-- Study material follows --

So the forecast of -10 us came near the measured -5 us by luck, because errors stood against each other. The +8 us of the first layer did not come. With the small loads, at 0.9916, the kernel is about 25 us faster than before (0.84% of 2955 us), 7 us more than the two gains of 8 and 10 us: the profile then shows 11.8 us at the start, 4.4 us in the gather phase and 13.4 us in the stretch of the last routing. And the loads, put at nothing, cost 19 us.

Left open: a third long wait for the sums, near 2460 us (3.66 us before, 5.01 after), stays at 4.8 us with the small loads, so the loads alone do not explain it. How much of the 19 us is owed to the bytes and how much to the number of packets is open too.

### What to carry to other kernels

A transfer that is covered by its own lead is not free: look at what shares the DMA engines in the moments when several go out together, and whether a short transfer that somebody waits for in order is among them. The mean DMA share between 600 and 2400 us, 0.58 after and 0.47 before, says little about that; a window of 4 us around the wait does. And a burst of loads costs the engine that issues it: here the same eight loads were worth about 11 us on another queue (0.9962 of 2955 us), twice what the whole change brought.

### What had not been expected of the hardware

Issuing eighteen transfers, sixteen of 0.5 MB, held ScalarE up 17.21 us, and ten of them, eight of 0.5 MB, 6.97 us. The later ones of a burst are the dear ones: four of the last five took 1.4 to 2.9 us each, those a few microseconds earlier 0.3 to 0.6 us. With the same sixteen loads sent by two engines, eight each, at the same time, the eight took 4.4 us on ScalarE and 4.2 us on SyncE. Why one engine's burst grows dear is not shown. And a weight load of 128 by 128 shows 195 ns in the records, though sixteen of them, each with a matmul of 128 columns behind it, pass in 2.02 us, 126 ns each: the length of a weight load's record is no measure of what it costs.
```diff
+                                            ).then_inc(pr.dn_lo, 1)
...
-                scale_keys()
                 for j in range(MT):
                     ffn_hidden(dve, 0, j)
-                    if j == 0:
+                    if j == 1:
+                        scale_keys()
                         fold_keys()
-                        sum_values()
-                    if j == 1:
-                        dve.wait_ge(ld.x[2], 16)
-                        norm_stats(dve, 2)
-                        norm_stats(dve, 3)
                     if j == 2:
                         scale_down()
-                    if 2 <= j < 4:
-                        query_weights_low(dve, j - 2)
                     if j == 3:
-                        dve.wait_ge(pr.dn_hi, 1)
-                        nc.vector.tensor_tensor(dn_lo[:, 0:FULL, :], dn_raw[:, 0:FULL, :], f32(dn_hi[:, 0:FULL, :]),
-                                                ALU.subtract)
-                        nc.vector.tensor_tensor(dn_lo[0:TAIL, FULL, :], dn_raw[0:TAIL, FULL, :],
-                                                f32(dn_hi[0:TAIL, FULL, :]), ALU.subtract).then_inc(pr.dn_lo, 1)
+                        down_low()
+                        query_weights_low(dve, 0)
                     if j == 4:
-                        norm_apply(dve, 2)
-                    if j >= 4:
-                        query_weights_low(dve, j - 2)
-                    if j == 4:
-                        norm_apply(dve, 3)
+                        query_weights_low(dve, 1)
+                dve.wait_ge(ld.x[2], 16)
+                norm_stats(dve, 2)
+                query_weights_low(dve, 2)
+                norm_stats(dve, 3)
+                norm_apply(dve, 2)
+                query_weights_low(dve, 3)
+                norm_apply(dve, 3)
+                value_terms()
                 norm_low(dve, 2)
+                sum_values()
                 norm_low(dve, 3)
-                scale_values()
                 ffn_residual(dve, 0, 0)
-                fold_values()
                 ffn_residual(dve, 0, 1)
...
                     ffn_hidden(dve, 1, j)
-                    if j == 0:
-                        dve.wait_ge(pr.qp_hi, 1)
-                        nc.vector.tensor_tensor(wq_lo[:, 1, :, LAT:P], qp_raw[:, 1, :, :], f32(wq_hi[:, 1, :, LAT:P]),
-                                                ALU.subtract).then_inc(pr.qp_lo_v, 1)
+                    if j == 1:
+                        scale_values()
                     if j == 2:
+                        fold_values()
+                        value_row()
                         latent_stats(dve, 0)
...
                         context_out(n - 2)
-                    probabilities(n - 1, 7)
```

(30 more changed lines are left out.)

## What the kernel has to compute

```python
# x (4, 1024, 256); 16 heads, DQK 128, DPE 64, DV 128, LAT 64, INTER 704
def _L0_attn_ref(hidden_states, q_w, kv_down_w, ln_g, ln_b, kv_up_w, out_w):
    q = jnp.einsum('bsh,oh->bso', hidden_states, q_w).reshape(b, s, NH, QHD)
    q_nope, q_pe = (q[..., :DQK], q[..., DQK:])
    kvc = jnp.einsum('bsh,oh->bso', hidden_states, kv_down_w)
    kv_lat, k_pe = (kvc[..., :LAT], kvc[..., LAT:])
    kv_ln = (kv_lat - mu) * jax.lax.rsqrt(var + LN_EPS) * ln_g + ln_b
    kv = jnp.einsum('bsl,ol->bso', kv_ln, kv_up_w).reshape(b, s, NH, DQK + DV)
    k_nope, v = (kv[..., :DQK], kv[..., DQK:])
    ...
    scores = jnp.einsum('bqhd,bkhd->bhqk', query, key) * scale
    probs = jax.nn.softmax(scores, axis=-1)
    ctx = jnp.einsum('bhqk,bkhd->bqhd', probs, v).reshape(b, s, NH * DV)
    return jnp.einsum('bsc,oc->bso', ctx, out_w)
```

-- Study material concluded --

- [Exercise]:
Reproduce every line of the listing above in which the string "bkhd" appears.

- [Written solution]:
    scores = jnp.einsum('bqhd,bkhd->bhqk', query, key) * scale
    ctx = jnp.einsum('bhqk,bkhd->bqhd', probs, v).reshape(b, s, NH * DV)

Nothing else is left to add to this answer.